Дети поспешили к воспитательнице и она, пересчитав их по головам, удовлетворенно произнесла:
– Двенадцать. Все.
* * *
Жене нравилось число двенадцать, и представлялось оно ему не вершиной циферблата, не дюжиной месяцев или апостолов, а квартирным номером – медным или золотым, но непременно желтым. Две широкие, строгие, блестящие цифры были словно началом отсчета и вели в бесконечность – Женя понял это, хотя и не сформулировал точно, еще год назад, когда научился считать до двадцати. Мальчик жил на четвертом этаже пятиэтажки, а этажом ниже находилась квартира № 12, и благороднейшее число было белым, пластмассовым, наляпанным на коричневый ромб с пошлыми завитушками. Женя не раз жалел, что не он живет в той квартире: уж он-то упросил бы родителей повесить номер из блестящего желтого металла…
– Встаньте по парам, – продолжила тетя Тамара.
А встать по парам не так-то просто: девочек на два человека больше, чем мальчиков, – решите-ка задачку. Начать надо следующим образом: "Пусть количество мальчиков х, тогда…" Но в детском саду таких сложных задачек, конечно же, не решали, а построение было своеобразной игрой: мальчики хотели стоять с мальчиками, девочки – с девочками, но одна пара неминуемо оказывалась смешанной, и все потешались над нерасторопными "женихом" и "невестой".
Саша проворно схватился за Женину руку.
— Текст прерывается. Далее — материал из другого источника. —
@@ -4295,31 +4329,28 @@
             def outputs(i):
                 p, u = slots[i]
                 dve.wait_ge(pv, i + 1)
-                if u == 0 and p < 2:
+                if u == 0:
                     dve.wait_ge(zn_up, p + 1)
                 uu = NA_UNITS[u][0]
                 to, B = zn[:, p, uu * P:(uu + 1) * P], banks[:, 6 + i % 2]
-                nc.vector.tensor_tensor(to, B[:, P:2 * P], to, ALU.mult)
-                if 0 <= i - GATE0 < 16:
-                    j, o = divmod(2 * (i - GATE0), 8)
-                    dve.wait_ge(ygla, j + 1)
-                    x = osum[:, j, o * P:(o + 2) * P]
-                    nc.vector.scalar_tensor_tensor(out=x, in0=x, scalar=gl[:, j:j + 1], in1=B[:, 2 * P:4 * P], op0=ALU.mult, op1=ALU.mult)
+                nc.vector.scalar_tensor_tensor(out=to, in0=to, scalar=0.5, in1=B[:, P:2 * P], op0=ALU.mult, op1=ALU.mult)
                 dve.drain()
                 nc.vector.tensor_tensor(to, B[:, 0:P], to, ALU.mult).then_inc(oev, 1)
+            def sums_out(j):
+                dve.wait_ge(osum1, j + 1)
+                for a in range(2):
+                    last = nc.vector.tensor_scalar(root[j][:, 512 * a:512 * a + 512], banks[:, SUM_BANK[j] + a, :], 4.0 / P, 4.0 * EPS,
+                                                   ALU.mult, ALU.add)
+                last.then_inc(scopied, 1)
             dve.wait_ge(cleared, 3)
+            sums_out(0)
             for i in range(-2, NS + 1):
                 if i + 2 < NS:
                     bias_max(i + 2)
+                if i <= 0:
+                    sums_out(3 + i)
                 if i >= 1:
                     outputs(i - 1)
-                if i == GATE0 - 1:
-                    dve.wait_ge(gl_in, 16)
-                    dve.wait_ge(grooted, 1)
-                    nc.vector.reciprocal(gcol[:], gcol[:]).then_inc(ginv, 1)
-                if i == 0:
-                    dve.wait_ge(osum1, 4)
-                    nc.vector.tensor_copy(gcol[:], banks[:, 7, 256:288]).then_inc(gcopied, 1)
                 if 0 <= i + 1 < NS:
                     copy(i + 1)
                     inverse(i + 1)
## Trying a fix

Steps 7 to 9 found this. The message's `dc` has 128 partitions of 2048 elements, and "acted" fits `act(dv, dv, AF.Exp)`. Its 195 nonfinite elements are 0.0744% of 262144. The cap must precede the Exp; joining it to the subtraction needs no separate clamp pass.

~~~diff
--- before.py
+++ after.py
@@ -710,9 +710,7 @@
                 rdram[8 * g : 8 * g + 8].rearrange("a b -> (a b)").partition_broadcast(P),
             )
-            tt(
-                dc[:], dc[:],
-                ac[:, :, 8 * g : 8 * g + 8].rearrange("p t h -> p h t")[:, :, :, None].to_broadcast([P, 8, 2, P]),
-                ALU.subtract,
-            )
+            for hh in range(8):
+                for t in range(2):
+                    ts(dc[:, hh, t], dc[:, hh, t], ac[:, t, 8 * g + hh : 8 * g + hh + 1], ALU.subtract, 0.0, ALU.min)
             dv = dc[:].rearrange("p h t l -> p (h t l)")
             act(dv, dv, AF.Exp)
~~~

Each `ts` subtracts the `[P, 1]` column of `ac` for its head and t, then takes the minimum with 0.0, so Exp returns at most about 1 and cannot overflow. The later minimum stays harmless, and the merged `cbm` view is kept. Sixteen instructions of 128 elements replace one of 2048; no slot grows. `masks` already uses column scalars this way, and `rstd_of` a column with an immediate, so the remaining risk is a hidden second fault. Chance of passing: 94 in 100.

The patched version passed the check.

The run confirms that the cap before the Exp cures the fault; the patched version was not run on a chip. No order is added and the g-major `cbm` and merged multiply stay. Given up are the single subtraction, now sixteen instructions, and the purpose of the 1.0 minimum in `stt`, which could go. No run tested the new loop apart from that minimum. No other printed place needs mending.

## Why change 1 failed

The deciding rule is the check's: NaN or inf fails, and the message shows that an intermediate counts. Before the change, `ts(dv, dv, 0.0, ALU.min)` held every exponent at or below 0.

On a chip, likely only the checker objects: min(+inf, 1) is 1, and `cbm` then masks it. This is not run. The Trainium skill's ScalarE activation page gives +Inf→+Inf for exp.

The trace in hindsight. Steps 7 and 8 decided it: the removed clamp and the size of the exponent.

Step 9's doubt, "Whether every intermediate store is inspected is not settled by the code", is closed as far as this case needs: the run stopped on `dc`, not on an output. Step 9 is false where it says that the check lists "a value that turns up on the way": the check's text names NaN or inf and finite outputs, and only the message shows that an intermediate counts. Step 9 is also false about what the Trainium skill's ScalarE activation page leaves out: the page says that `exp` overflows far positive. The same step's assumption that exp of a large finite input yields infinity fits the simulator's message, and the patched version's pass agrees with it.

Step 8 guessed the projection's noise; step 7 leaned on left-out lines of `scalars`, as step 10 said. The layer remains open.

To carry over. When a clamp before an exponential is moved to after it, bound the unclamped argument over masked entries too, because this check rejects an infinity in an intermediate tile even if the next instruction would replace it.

Перед ними в паре стояли Машка и какая-то девочка из старшей группы – ее имени Женя не помнил. Машка воровато оглядывалась на Сашу, хихикала и что-то шептала на ухо подружке, и та хихикала тоже. Саша начал громко сопеть, потом не выдержал и с силой дерганул Машку за косу.
– П’гиду’гок! – гневно скартавила Машка и, обернувшись, долбанула мякишкой кулака по Сашиному носу.
На секунду мальчик замер, бессознательно решая, драться или плакать, но вот он уже рванулся к обидчице, и тетя Тамара едва разняла их… А впрочем, такие вольности между братом и сестрой – дело обычное.
Окончательно усмиренный, маленький отряд под предводительством тети Тамары тронулся в путь. Странно, конечно, что в отряде было всего лишь двенадцать человек и соседствовали представители разных групп, – например, Женя с Сашей из подготовительной и Машка из старшей. Но всё объяснимо: пылал июль, и более счастливые детсадовцы из упомянутых групп где-нибудь отдыхали, а оставшихся решили объединить. И вот теперь маленький отряд медленно шел по очень хорошо изученному мирку, обнесенному железной оградой.